戸谷家は、今から450年前に世良田(群馬県太田市)から出ており、新田氏の家臣でした。諸井家とは、中山道本庄宿を開拓した「花の木十八軒」と呼ばれる同志でした。(※諸井家についてはこちらへ)
渋沢栄一翁の書の前で、藤井先生と写真を撮らせていただくことができて、とても光栄に思います。
藤井先生は、幕末から明治にかけて養蚕・絹文化でつながっていた前橋、川越、横浜3市の人・史跡・観光施設を紹介するウェブサイト『前橋、川越、横浜の絹のものがたりー絹文化ゆかりの「歴史」と「ひと」をつなぐー』を作成されています。
川越、前橋、横浜を「絹文化」として横断的に結びつけるご活動は、とても意義深いものと感じています。
横浜と上武地域(群馬県・埼玉県)との絹文化のつながりについては、2021年2月・3月に戸谷八商店で開催した『本庄まちゼミ』でのテーマでもあったことから、藤井先生と、上武出身の横浜の生糸商人について楽しくお話させていただきました。
このたびは、素晴らしいお時間をありがとうございました!!
◆藤井 美登利先生(プロフィール)
東京生まれ。

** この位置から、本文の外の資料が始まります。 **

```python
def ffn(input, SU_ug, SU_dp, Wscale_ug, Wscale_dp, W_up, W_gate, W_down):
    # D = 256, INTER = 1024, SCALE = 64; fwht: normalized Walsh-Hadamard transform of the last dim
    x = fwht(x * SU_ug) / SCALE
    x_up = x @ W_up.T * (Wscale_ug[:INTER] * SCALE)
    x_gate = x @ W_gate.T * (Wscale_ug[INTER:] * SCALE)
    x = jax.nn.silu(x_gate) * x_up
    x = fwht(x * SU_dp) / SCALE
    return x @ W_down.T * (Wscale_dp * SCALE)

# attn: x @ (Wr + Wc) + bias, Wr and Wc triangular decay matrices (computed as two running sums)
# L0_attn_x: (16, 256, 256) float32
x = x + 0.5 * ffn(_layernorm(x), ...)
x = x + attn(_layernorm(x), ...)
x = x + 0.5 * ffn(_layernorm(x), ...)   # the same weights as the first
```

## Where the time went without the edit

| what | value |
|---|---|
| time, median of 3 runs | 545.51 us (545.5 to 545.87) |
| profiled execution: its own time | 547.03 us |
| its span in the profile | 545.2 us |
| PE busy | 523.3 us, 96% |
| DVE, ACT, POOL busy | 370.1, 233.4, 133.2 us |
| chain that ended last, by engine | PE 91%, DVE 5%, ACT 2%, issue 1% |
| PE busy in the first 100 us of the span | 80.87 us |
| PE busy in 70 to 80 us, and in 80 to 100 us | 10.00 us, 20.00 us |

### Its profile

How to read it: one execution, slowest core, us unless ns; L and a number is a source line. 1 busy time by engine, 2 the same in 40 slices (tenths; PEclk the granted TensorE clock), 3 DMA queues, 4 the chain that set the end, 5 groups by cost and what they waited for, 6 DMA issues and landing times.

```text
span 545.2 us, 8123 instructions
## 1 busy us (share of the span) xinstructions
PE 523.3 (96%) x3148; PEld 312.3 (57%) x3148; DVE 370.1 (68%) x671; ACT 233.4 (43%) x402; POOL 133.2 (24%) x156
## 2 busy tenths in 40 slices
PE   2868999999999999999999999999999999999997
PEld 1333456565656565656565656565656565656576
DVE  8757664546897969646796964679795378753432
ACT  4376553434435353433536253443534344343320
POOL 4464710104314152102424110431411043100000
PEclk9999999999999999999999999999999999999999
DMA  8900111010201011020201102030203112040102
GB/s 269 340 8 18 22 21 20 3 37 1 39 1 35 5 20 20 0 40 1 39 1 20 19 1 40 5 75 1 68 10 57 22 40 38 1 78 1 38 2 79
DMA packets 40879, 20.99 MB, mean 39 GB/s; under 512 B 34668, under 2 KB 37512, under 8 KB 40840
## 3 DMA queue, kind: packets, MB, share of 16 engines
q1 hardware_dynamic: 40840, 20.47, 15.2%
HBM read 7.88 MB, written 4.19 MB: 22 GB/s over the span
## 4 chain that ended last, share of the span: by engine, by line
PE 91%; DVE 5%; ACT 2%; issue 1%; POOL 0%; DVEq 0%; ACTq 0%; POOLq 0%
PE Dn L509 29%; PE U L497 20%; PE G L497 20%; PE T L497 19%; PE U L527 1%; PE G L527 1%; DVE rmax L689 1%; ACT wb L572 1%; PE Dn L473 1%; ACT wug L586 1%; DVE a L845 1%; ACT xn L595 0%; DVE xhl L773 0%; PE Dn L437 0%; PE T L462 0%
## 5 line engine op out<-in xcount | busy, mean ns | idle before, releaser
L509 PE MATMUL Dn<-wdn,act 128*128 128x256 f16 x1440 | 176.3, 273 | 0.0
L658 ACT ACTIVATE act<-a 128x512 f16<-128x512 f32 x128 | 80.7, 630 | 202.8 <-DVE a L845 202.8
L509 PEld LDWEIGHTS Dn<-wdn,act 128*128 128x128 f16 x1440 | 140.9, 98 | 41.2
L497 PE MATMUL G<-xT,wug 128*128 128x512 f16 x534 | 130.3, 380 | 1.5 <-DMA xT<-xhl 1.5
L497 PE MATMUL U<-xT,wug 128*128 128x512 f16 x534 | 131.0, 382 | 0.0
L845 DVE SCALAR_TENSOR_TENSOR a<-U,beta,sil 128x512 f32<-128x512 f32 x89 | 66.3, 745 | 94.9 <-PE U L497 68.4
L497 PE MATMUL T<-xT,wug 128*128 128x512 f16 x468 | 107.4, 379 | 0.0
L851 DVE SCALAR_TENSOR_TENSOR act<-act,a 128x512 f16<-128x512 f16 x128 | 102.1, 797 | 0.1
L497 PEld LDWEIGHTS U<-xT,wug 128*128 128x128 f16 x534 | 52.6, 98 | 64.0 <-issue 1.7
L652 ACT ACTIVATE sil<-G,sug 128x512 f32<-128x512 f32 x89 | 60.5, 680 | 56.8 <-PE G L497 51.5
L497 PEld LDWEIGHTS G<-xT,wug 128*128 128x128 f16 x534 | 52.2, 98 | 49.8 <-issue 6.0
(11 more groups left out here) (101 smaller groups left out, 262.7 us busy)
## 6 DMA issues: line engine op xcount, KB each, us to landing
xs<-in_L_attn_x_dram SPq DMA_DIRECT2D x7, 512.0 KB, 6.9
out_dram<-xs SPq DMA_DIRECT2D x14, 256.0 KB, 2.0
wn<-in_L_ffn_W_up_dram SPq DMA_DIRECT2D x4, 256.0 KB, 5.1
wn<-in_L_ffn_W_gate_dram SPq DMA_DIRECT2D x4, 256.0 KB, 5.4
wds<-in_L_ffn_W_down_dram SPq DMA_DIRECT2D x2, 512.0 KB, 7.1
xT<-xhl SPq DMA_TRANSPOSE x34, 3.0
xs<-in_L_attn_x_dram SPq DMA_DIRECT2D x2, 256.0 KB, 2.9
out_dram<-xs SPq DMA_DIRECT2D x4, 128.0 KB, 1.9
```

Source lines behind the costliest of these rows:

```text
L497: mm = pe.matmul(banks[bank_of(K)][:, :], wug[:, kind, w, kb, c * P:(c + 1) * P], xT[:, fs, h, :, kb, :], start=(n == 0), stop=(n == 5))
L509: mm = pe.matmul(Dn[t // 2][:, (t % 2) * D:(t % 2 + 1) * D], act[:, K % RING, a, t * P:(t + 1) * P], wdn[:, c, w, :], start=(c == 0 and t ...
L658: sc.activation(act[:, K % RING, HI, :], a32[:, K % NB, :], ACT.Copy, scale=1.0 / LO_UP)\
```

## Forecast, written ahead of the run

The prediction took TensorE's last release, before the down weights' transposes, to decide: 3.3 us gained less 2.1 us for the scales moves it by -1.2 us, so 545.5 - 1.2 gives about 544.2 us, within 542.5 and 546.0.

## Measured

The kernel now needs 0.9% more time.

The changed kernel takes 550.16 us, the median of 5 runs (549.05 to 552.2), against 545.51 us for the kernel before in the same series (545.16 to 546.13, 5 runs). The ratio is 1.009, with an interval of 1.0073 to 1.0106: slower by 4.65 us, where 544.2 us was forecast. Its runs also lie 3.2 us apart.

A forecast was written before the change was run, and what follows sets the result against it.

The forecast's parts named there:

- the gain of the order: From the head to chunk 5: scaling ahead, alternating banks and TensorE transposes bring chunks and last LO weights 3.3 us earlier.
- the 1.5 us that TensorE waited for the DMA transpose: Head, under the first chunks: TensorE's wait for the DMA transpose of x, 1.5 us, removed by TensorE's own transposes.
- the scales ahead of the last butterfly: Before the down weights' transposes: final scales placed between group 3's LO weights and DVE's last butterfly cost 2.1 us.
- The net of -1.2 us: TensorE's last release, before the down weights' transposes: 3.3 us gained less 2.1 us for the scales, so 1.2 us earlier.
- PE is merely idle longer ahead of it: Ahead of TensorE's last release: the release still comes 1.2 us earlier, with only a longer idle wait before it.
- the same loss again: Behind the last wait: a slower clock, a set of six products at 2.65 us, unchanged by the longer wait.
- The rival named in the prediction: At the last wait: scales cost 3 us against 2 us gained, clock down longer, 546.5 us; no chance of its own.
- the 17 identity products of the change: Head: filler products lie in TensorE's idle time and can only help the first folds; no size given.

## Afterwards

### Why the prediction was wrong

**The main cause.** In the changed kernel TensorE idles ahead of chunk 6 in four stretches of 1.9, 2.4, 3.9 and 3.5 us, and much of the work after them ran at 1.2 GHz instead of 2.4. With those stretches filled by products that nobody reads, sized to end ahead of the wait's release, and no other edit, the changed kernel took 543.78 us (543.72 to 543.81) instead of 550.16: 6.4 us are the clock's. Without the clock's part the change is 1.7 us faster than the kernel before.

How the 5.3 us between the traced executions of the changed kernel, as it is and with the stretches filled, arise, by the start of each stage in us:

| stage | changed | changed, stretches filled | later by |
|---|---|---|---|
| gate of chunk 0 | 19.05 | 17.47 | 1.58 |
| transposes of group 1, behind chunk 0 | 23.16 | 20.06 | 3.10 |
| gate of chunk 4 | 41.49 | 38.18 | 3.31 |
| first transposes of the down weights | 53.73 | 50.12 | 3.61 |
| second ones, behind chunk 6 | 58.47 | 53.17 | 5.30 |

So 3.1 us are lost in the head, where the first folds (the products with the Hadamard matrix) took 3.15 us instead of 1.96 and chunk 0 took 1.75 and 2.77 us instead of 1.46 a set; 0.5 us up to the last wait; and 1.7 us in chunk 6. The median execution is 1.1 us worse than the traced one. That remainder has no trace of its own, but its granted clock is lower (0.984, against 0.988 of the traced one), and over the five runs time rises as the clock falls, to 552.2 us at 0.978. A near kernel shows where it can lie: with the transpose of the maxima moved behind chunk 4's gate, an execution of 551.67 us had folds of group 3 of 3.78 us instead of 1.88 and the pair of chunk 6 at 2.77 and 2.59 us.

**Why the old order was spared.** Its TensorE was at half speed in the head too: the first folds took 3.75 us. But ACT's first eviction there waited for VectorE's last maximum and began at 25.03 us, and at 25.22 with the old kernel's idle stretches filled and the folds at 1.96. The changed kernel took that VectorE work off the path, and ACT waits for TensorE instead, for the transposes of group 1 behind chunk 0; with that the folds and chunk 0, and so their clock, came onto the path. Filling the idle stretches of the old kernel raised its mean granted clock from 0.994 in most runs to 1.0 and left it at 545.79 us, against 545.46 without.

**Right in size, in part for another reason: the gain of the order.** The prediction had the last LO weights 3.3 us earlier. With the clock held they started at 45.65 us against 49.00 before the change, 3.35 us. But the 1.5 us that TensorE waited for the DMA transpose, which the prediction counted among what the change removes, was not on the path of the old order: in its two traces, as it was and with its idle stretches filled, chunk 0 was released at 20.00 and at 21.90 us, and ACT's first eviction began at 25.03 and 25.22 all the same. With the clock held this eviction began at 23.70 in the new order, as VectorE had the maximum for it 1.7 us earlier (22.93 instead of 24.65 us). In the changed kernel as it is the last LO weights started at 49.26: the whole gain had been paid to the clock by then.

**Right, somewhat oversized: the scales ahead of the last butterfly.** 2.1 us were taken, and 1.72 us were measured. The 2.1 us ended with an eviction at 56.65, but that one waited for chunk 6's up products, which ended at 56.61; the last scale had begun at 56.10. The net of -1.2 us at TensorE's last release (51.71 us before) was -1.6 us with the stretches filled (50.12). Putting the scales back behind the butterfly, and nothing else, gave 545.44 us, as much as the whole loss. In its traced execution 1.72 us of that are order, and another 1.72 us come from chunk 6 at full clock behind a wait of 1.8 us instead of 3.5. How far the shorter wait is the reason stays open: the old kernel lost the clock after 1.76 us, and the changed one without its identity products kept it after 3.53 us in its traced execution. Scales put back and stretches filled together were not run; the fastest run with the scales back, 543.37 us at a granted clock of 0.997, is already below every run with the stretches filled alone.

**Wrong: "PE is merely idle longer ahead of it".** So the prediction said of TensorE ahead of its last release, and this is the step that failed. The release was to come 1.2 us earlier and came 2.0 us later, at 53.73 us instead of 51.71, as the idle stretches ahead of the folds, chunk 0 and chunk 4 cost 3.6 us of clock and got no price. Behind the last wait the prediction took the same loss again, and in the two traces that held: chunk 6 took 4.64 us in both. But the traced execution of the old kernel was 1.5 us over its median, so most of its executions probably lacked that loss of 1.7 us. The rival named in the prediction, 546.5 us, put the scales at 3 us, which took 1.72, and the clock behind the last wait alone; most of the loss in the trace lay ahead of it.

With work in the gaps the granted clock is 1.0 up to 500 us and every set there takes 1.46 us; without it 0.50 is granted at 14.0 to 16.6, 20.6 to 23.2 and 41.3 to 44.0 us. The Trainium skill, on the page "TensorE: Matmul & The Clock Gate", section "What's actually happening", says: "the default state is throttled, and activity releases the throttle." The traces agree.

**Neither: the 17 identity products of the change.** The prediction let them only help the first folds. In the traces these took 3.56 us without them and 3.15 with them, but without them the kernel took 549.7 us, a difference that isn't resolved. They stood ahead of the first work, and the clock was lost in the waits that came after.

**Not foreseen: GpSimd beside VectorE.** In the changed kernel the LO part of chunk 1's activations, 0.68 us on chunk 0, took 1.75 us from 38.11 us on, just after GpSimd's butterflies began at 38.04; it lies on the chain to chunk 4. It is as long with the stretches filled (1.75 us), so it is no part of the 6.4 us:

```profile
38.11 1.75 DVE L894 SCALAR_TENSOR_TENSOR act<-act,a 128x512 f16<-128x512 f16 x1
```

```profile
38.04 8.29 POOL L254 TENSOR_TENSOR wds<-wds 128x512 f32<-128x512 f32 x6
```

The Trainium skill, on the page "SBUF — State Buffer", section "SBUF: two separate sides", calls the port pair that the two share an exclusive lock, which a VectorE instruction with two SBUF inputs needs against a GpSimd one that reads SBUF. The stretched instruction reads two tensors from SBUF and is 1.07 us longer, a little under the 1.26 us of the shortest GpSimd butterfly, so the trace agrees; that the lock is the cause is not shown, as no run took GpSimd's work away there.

1985年より10年間、欧州航空会社に勤務。東京とロンドンを往復する生活を送る。川越に都内より移住。川越むかし工房を設立し、川越の町雑誌「小江戸ものがたり」を発行。東京国際大学非常勤講師(「観光ガイド実習」)。NPO法人川越きもの散歩代表。さいたま絹文化研究会(秩父神社・高麗神社・川越氷川神社)会報担当。埼玉県人会善行賞受賞(平成25年度)(本データはこの書籍が刊行された当時に掲載されていたものです。)
『埼玉きもの散歩ー絹の記憶と手仕事を訪ねて』より。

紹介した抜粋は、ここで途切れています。